In the last couple years, the New York Times (NYT) games have become a staple of many people’s morning, mine included, and with the recent boom in popularity, NYT has made development of the games segment a priority. Unfortunately for fans of the ever growing games catalog, the emergence of the games segment as a huge revenue driver for NYT has created an incentive to put up paywalls on whatever possible, and this new price hiking and paywalling policy hit fans hard just a week ago.
On August 26th 2025, many NYT enthusiasts opened up their bookmarked games segment tab only to find the words “Subscribe to play the Mini” stamped on their screen. The tragedy of this event was only compounded by the Tiles gamemode being put behind a paywall as well. For many longtime fans of the NYT games, this came as a shock and hundreds of irate fans took to social media in the aftermath of the paywalling to display their fervent displeasure with NYT on sites such as X, Reddit, and Tik Tok by describing the new policy as a cash grab and criticizing the company executives as being unnecessarily greedy. Beyond just complaining about the policy change, some subscribers made the difficult choice to cancel their subscriptions in protest to the unsavory policy, but this backlash wasn’t a widespread phenomenon, and beyond public criticism, the NYT hasn’t suffered as a result of their choice.
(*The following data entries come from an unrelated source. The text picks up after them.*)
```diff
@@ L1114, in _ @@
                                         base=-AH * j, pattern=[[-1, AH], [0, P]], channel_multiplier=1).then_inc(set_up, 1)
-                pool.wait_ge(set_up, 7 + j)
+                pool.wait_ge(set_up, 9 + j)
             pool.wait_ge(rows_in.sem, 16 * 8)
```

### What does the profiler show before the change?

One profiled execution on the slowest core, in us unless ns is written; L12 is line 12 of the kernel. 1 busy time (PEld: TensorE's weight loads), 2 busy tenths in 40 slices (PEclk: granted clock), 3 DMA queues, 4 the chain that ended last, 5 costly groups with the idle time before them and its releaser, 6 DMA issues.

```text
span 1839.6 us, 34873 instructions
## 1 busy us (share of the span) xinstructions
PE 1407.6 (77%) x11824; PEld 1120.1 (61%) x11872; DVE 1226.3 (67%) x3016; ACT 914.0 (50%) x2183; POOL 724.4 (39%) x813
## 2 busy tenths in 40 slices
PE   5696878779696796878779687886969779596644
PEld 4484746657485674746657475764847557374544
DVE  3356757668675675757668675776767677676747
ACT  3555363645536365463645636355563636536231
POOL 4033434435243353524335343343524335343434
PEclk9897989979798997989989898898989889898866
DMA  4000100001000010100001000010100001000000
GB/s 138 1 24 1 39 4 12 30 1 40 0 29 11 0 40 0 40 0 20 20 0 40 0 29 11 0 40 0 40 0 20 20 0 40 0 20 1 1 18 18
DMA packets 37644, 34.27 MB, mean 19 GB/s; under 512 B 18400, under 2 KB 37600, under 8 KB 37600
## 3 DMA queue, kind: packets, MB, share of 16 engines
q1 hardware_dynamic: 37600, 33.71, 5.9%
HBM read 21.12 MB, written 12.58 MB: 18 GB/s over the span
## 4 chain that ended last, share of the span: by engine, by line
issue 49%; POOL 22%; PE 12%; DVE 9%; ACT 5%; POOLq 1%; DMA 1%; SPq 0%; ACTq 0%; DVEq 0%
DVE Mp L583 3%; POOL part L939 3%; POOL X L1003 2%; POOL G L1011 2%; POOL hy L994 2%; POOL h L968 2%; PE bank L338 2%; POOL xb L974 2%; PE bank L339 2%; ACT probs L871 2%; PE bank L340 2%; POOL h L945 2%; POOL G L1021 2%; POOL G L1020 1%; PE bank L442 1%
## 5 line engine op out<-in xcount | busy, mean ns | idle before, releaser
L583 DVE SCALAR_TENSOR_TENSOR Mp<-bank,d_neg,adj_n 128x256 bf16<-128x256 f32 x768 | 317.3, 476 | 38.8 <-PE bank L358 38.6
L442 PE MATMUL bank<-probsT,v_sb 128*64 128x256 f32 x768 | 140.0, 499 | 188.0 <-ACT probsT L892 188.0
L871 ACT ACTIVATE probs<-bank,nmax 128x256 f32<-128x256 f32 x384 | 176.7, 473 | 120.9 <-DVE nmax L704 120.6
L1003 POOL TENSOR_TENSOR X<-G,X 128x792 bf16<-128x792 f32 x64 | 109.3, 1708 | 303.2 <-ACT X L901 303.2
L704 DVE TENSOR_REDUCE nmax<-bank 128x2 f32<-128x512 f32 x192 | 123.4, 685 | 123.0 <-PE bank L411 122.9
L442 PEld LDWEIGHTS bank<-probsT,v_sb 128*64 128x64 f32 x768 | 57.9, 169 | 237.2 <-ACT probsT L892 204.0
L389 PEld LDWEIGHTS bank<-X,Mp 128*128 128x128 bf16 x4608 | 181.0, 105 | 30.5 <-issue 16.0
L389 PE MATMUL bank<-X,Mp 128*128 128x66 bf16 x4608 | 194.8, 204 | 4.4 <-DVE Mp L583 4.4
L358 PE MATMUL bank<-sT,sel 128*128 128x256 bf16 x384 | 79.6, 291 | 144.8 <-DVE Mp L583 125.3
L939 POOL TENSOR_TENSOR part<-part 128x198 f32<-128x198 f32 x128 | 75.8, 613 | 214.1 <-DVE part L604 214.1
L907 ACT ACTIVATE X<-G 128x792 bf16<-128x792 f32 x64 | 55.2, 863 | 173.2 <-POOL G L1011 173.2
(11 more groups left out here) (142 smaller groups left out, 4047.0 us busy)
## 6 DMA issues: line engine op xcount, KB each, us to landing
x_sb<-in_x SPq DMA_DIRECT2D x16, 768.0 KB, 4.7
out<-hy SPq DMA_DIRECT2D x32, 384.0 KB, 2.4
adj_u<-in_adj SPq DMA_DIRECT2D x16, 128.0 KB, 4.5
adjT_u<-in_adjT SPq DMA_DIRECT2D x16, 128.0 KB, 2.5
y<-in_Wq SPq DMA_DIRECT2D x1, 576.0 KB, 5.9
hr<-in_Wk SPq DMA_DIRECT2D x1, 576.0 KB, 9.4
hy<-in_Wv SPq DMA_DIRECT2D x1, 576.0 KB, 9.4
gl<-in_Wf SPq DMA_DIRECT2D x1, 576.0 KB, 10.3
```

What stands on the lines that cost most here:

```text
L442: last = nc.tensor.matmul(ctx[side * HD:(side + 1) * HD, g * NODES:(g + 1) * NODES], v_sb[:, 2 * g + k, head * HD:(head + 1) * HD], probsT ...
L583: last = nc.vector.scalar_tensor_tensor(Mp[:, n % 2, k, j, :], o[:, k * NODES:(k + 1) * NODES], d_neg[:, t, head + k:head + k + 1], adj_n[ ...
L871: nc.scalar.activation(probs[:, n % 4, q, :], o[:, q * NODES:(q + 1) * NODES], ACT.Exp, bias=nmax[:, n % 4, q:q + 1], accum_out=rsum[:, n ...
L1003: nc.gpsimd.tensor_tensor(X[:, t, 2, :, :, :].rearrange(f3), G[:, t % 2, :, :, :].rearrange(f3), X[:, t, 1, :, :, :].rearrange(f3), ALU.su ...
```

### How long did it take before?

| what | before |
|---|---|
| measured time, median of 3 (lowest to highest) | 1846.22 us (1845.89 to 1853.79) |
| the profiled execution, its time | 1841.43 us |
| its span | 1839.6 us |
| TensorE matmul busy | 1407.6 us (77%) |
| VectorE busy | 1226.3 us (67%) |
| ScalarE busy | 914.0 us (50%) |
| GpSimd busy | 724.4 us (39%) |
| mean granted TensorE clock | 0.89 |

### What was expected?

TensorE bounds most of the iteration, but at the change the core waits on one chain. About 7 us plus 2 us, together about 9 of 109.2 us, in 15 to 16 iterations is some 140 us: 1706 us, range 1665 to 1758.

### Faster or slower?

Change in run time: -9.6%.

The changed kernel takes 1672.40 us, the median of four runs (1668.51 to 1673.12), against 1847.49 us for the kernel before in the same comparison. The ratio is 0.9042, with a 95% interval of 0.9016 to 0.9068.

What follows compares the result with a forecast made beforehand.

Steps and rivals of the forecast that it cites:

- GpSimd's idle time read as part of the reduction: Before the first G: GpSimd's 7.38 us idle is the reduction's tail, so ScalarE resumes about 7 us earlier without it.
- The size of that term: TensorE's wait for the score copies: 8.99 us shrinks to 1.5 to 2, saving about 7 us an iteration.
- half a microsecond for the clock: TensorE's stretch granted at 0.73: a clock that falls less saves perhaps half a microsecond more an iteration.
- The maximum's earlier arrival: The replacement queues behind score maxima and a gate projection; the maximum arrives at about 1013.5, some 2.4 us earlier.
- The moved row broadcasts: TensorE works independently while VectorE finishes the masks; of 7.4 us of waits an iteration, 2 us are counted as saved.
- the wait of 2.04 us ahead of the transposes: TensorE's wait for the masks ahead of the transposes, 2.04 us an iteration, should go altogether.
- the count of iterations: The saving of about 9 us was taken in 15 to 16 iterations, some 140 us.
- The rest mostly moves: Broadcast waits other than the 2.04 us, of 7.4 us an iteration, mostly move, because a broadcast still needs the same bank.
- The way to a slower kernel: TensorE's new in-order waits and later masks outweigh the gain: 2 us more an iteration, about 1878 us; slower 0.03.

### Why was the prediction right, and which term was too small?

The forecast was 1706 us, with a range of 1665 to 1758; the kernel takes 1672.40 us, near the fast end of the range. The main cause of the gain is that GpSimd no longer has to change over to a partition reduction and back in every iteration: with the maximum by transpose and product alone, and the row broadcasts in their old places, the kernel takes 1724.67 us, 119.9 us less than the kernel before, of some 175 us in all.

Due to the recency of these events, it’s too soon to tell what the long-term effects will be for the NYT, specifically their games segment subscriptions, but since August 26th, the publicly traded stock has held only suffered a drop of 91 cents down to $58.54, and in a larger time frame the NYT experienced a profit increase of 26.44% to $294 million and a jump in overall revenue of 7.8% up to $2.59 billion in the 2024 fiscal year. Despite the NYT retaining its profit margins in the face of anti-corporate backlash, critics of the change view the paywalling as an unnecessary change that is likely to decrease total subscriptions to the games segment in the long run due to the Mini being a longtime staple and gateway game.
This summer has been a hard one for fans of the NYT games segment, but the recent paywalling of the Mini isn’t a first, and considering the negligible consequences for the company, it probably won’t be the last time that the NYT pulls something like this. In the past 2 years, price hiking has become more common at the NYT with users reporting 60% increases in the cost of their monthly subscriptions from 10$ a month all the way up to 16$ a month, and the NYT subscription page offering a promotional $4 every 4 weeks period followed by a constant pay rate of $25 every 4 weeks.
The latest paywalling has been a massive hit to fans of the ever popular games segment, but considering the lack of significant, widespread backlash, economic soundness of the paywalling and price hiking policy, it’s likely that the NYT will keep on doing this as has been the case since the launch of the iconic Wordle game in 2021.